━━ Records to process ━━

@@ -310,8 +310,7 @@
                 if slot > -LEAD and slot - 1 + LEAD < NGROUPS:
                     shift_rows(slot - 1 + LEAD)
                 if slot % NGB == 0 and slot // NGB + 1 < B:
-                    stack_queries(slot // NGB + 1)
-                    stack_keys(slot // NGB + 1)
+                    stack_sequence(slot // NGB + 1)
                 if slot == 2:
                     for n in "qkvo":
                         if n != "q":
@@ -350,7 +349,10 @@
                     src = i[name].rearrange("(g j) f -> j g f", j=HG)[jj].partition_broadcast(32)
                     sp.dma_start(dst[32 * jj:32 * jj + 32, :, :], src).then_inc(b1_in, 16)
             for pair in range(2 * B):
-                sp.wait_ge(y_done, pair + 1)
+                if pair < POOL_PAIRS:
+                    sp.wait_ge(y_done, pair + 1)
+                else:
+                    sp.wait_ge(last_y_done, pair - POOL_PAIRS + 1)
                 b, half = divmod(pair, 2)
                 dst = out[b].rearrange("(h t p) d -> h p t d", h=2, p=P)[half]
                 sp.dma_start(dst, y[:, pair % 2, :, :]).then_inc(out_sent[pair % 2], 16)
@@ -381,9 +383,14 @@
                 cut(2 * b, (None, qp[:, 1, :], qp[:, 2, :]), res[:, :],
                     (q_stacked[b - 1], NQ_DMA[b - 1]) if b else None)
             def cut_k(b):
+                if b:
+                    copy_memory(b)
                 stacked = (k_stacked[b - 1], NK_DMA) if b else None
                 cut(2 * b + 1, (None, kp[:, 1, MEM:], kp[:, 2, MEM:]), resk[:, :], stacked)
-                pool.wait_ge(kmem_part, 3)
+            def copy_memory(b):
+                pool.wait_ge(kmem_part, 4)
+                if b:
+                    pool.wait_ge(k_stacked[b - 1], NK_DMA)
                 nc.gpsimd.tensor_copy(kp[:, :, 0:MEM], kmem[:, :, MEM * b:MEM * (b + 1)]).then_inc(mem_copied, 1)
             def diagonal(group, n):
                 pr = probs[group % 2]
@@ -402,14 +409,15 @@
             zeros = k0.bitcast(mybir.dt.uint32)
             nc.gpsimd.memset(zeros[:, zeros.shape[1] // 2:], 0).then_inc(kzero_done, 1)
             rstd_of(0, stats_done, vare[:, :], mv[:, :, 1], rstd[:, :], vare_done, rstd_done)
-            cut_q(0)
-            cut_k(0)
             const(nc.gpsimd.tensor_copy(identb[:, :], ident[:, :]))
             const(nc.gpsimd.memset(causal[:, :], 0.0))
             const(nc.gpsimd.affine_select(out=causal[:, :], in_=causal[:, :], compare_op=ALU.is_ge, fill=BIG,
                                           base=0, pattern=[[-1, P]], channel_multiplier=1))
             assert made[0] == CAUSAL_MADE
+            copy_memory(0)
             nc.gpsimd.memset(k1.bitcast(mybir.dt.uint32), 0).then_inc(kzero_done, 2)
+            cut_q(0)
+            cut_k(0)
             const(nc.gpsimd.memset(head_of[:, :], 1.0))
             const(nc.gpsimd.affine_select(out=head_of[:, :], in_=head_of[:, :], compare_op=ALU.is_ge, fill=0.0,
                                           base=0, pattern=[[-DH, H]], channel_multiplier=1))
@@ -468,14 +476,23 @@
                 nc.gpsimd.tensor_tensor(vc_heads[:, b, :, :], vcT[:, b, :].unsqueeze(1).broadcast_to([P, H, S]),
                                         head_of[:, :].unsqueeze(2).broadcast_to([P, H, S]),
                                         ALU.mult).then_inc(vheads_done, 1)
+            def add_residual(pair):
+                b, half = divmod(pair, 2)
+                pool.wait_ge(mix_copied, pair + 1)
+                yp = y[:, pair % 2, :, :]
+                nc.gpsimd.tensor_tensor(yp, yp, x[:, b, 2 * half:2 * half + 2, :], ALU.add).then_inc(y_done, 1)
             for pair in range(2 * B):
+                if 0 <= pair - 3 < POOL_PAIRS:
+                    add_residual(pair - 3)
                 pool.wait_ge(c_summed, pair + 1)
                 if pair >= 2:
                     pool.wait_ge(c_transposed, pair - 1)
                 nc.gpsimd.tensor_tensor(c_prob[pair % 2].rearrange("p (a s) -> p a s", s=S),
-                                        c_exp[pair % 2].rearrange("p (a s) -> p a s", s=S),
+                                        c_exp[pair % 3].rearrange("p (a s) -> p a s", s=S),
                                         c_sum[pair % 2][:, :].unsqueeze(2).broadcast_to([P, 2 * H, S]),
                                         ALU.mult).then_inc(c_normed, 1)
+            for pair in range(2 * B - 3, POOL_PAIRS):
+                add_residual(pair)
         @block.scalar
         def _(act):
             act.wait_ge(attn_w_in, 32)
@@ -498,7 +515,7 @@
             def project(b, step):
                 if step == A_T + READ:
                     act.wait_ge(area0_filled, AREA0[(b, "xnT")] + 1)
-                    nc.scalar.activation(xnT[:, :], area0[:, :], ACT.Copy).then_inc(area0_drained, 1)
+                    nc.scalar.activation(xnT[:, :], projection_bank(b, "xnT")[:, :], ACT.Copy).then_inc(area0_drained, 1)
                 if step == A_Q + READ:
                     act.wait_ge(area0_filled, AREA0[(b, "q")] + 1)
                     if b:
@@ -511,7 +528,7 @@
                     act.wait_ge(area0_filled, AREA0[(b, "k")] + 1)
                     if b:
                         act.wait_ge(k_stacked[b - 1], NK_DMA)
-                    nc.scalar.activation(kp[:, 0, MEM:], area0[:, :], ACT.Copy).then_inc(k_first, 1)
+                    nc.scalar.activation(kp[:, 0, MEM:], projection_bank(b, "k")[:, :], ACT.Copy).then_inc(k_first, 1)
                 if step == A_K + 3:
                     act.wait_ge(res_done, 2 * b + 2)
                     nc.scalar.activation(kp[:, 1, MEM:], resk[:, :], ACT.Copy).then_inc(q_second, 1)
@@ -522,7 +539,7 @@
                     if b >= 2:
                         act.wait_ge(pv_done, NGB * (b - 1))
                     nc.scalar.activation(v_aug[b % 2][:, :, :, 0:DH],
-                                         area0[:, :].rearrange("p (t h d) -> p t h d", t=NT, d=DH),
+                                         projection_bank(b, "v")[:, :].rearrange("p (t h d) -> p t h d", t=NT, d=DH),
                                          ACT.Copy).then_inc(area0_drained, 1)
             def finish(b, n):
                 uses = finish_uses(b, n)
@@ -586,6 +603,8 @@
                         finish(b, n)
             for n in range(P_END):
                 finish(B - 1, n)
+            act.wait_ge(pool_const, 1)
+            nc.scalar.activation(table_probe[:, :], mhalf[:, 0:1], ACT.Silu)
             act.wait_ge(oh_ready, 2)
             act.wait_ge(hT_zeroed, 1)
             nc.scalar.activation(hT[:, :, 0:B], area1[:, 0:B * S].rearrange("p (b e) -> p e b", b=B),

━━━

Exercise directions: Given the word "scalar", show every line of the records that contains it.

Exercise output:
         @block.scalar
-                    nc.scalar.activation(xnT[:, :], area0[:, :], ACT.Copy).then_inc(area0_drained, 1)
+                    nc.scalar.activation(xnT[:, :], projection_bank(b, "xnT")[:, :], ACT.Copy).then_inc(area0_drained, 1)
-                    nc.scalar.activation(kp[:, 0, MEM:], area0[:, :], ACT.Copy).then_inc(k_first, 1)
+                    nc.scalar.activation(kp[:, 0, MEM:], projection_bank(b, "k")[:, :], ACT.Copy).then_inc(k_first, 1)
                     nc.scalar.activation(kp[:, 1, MEM:], resk[:, :], ACT.Copy).then_inc(q_second, 1)
                     nc.scalar.activation(v_aug[b % 2][:, :, :, 0:DH],
+            nc.scalar.activation(table_probe[:, :], mhalf[:, 0:1], ACT.Silu)
             nc.scalar.activation(hT[:, :, 0:B], area1[:, 0:B * S].rearrange("p (b e) -> p e b", b=B),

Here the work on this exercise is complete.